Jen got overwhelmed. Social media became too much as the notification from strangers kept rolling in. We were only 16. The body was 16. It was my fault that I got us into that mess but I was trying to help in the only way that I knew worked. This caused Jen to get to her lowest point. We all know that she just wanted to disappear. We thought maybe all those mean messages where actually right. Maybe we where a slut. That we should die. That we where crazy. So I stopped coming out again.
Jen started a new school. I came out and tried to help us again but didn't wanting to end up the same so once we had settled in I stepped back again. Then she got a boyfriend. I dint want him to leave, he seemed to care about us. After they first got together I send him photos that he never asked for. He respected Jen too much, deleted them and at the time I was pissed at him because I thought that was how you could tell that someone wanted you, and that they cared. They have to just want the body and sex right? I was angry and confused for a very very long time. Why didn't he just want those things? Why did he care how we felt? It was new and I was scared. This hadn't happened before.
They are still together now, nearly 2 years later and I can now be comfortable to talk to hi and be around him without stress or worry that he will use us. He is the first relationship that has actually gone well and we all love him for what he has done for Jen.
Now that my whole purpose, to protect and deal with sexual assault and harassment is done, and I don't need to try to make friends, I can see that what we went through was disgusting. I shouldn't have had to think that the only way for people to care was if you show your boobs. I shouldn't have had to act like I was happy when I wanted to scream 'stop'. We were not safe from that. But now we are. And thanks to Jens boyfriend, I know how we should be treated. WE DESERVE RESPECT AND SAFETY.
Even though I never said yes, I never said no either. Its too hard to go to the police but at least none of that will happen again. We still get the mean messages to this day, and I feel guilty every time it happens because if I walked away from the relationship and didn't 'hoe around' then we wouldn't be getting them. I feel dirty, gross, and guilty. Because I didn't know better. I know I cant change what I did and thought I was helping but it eats me up to think about it.
I was stupid but also abused. I need to learn to forgive myself and move on from my mistakes. I am stronger now than I ever was and we will not be treated like that again.
This isn't my body. This isn't my life. I need to do the best that I can to help Jen.
Now that I have told my story I can now say #metoo because sexual assault is never okay. I am brave and I am safe now.
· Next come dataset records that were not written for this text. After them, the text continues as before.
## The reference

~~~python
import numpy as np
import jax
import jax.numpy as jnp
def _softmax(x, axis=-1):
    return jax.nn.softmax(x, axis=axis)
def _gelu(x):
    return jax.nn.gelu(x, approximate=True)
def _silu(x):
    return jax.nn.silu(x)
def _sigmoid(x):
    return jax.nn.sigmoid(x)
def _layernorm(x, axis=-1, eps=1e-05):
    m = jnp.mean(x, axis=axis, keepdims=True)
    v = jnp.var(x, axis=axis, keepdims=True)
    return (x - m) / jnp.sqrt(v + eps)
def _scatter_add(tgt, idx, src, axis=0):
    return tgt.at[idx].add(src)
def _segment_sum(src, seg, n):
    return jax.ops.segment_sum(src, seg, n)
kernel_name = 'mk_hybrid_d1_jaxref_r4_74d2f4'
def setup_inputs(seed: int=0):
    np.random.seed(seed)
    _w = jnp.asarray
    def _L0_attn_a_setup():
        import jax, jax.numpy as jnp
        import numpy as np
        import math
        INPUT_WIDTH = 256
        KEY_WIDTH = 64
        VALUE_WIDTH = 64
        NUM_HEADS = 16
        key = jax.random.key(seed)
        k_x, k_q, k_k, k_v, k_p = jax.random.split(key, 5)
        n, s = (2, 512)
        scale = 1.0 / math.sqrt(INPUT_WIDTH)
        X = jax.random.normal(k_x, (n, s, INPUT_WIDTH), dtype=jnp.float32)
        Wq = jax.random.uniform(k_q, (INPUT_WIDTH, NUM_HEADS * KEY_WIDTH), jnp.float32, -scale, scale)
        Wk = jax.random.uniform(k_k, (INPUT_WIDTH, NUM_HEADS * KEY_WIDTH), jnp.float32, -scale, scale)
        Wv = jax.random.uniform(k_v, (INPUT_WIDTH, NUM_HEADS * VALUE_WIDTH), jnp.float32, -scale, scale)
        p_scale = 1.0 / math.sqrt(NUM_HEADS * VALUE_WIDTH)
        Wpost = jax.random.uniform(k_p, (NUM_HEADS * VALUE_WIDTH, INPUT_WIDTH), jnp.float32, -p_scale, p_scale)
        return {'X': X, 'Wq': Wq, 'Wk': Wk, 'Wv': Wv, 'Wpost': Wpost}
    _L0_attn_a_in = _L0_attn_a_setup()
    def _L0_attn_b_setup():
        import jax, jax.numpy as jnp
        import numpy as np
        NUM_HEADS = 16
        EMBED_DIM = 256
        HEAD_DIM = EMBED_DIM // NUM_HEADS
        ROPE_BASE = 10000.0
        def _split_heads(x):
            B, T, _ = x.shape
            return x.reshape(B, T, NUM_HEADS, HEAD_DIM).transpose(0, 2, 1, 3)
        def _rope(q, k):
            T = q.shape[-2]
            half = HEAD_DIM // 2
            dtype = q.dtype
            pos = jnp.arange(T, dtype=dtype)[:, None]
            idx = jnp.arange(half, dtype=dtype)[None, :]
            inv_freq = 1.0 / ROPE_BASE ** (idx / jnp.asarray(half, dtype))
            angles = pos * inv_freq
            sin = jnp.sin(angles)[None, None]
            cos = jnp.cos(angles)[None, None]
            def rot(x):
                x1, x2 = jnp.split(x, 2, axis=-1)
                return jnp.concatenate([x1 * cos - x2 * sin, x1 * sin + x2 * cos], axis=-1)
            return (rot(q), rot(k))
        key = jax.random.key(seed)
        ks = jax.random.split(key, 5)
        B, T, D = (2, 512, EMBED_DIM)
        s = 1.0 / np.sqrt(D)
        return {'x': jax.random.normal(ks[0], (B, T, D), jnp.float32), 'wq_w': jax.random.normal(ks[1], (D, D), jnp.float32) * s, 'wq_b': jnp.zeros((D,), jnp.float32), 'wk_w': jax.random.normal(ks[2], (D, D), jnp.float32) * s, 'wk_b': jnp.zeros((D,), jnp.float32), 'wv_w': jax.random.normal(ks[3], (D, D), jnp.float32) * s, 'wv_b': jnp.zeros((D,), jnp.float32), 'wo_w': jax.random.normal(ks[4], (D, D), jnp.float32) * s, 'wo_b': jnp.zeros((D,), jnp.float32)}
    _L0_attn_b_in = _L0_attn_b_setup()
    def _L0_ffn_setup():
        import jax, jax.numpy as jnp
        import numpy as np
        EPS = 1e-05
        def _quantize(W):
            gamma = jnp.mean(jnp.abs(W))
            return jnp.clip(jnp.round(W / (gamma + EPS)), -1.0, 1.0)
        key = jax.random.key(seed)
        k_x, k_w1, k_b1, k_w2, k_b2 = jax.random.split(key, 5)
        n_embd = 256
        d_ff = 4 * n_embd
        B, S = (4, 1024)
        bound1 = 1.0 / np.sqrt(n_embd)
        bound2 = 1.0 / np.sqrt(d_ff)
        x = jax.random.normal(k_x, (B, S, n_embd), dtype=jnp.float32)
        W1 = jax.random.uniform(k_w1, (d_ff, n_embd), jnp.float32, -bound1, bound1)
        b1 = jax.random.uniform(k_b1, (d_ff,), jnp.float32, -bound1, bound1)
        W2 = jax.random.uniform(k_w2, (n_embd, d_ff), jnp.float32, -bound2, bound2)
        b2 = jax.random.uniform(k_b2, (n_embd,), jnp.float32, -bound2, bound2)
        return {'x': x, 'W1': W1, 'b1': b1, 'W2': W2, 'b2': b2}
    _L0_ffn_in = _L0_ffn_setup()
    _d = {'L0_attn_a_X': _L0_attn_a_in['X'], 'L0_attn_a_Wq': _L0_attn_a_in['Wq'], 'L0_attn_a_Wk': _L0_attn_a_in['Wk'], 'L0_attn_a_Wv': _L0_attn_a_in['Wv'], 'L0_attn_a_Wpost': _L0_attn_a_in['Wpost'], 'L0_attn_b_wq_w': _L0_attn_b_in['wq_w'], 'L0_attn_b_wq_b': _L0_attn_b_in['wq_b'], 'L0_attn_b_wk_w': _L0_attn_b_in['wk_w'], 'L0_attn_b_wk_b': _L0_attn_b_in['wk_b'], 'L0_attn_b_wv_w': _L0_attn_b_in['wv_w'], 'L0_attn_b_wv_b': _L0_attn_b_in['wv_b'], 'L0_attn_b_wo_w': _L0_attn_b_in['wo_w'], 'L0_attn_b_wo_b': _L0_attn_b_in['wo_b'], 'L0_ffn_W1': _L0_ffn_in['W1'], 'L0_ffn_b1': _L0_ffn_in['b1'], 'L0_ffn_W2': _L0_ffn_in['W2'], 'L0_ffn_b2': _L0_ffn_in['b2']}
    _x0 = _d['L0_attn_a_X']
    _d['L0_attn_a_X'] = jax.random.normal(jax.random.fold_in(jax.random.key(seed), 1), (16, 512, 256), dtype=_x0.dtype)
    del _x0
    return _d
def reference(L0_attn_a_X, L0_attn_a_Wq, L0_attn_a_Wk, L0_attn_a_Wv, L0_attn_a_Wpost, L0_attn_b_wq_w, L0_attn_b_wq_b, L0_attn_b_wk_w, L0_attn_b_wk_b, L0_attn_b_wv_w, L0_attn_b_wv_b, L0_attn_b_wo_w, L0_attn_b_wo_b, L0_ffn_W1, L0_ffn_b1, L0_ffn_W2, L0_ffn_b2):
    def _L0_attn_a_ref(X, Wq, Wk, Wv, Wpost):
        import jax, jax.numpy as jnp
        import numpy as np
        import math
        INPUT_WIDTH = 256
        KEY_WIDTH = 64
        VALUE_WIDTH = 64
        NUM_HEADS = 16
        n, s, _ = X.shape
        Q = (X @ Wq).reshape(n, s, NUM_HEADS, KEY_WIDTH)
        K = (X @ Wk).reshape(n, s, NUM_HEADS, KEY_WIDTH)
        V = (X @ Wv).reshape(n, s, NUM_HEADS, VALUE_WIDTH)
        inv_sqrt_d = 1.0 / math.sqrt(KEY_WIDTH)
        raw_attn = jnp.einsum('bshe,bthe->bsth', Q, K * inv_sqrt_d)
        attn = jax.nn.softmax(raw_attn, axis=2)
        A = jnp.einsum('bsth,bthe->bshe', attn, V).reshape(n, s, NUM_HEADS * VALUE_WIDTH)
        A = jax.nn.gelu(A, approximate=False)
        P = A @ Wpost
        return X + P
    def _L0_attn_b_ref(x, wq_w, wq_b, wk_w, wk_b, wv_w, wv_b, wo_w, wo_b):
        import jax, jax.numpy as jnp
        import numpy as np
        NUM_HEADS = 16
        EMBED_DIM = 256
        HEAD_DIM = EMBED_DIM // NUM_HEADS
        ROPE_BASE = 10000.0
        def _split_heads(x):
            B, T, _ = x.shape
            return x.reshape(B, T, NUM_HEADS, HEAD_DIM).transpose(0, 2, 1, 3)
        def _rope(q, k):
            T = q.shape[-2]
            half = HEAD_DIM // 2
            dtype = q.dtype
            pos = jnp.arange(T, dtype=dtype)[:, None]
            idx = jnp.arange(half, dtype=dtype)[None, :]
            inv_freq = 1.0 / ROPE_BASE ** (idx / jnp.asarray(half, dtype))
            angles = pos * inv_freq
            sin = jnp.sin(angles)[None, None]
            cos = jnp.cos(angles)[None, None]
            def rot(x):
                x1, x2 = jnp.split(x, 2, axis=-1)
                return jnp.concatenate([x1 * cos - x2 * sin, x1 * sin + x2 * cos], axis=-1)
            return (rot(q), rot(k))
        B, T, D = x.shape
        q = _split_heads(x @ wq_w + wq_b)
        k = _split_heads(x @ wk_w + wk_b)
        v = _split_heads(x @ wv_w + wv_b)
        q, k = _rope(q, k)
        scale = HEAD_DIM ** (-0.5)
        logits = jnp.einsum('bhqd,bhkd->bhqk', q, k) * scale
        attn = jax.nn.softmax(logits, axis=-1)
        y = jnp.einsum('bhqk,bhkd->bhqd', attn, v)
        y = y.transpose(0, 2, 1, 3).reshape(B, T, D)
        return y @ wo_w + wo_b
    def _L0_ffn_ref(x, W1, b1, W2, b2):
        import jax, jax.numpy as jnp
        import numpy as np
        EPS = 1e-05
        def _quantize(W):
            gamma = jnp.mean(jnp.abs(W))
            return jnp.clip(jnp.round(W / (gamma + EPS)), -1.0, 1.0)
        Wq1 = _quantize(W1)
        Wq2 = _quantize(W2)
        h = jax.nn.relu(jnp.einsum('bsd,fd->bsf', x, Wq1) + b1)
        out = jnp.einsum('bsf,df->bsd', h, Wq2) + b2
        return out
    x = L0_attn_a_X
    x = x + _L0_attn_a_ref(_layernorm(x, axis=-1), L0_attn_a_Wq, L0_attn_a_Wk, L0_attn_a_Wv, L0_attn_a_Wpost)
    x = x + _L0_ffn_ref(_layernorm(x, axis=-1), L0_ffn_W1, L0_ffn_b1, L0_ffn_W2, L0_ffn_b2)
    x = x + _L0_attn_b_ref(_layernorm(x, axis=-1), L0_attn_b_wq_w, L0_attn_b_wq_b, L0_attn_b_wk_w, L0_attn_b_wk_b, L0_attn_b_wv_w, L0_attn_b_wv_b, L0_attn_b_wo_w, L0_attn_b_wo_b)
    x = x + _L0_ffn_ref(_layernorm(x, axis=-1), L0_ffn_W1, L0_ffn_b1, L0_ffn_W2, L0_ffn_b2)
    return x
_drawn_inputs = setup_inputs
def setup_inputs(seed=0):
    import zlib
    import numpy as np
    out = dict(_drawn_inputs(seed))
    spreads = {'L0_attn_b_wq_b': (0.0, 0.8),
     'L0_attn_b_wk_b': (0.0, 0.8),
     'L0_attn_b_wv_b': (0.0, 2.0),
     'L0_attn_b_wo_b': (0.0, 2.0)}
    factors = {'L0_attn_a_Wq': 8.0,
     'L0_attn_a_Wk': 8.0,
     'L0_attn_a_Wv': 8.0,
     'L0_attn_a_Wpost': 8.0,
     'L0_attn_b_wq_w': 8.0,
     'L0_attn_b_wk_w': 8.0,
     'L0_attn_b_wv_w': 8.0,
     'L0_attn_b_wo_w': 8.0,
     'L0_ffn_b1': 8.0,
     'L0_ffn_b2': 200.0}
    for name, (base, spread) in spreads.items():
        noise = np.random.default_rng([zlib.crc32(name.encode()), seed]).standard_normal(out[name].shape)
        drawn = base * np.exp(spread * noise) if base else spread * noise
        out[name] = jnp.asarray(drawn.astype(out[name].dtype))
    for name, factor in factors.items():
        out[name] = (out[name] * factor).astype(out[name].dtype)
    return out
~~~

Thank you for reading my story. Im sorry if it upset you but I wanted to get it all out. I needed the closure. (This will be getting sent to our therapist)
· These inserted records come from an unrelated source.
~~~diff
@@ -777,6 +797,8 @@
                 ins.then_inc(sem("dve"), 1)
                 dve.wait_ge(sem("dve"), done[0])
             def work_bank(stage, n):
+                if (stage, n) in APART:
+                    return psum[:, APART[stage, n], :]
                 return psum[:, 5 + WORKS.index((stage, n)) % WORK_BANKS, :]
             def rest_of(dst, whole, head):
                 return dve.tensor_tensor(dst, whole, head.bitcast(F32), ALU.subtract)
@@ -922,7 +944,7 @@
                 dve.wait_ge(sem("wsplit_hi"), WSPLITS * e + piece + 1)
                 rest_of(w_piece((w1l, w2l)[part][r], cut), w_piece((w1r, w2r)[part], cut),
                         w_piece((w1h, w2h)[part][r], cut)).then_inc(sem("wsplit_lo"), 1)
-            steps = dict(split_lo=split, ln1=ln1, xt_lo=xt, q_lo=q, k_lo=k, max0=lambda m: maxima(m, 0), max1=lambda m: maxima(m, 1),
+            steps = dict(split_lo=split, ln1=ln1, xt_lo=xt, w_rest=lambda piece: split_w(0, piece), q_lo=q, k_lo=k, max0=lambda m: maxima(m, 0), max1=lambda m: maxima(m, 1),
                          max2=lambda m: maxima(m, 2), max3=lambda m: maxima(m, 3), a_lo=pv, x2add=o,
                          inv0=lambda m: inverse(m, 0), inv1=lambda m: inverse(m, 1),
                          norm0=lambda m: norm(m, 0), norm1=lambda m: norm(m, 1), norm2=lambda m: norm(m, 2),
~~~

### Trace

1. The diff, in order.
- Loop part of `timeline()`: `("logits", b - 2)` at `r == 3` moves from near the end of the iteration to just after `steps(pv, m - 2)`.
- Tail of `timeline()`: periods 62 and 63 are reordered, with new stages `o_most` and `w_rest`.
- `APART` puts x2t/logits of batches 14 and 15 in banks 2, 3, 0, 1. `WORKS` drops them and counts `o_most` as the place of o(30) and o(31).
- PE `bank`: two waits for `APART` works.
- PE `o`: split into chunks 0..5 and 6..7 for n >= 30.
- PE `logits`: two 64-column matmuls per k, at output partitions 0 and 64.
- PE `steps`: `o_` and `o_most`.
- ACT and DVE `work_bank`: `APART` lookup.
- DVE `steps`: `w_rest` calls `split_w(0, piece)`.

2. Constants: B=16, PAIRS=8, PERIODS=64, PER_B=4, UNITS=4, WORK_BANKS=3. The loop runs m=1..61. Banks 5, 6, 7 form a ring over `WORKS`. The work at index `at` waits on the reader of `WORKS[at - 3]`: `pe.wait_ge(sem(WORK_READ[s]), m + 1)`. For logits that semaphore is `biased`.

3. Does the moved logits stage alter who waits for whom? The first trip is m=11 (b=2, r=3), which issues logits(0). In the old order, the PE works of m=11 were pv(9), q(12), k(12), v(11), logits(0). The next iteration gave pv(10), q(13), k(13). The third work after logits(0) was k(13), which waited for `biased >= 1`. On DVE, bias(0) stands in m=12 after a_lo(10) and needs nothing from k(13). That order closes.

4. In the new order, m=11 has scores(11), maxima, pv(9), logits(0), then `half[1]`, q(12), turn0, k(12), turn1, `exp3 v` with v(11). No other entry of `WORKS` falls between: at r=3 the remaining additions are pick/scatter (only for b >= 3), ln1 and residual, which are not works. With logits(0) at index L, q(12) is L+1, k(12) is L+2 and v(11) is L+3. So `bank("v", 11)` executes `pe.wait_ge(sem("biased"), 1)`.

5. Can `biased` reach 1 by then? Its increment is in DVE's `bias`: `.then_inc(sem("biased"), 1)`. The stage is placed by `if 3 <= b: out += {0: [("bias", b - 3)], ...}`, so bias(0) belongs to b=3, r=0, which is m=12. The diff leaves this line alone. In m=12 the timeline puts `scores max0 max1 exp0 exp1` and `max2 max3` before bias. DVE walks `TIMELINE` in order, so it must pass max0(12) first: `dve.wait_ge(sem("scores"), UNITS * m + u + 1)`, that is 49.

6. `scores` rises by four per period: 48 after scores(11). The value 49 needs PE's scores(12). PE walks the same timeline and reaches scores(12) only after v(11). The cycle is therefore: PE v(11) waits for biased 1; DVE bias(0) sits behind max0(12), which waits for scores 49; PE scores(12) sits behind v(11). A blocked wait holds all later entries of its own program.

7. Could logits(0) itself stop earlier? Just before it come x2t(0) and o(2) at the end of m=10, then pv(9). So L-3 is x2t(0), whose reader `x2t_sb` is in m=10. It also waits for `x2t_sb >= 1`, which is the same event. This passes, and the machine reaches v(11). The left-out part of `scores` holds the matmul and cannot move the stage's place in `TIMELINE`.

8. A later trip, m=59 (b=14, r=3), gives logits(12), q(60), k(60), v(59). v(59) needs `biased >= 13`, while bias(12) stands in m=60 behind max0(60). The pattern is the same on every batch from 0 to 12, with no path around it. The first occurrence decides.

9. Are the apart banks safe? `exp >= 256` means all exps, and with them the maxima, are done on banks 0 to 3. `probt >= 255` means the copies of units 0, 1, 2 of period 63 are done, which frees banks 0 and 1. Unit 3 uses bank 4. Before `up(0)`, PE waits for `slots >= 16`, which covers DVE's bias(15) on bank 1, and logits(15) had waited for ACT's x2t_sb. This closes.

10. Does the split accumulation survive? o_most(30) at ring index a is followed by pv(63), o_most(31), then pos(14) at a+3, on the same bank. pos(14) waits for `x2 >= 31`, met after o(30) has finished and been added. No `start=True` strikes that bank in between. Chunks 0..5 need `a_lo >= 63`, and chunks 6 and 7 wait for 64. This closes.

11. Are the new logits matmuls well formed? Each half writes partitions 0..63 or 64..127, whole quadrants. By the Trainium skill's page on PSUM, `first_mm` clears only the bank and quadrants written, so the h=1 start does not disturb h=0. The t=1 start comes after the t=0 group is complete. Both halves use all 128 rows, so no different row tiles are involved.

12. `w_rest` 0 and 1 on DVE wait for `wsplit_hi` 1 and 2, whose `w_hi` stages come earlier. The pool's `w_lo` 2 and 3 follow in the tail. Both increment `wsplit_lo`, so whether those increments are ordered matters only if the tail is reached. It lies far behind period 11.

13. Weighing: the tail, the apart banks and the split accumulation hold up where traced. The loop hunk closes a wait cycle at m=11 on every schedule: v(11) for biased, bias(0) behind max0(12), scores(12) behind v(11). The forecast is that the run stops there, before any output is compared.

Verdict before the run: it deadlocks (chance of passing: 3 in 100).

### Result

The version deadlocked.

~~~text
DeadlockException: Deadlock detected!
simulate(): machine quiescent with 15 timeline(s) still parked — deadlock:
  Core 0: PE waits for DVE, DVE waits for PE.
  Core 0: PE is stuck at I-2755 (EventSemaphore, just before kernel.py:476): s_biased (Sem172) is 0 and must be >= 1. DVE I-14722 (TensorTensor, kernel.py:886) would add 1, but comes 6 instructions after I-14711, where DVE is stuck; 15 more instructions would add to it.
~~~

My name is Mia. This is my story.
Mia <3
Definitions:
Sexual Harassment behaviour characterized by the making of unwelcome and inappropriate sexual remarks or physical advances in a workplace or other professional or social situation.
Sexual Assault ‘Sexual assault’ covers a wide range of unwanted sexual behaviours that are often used by offenders as a way to assert power and control over their victims. Unwanted sexual activity in any relationship is assault.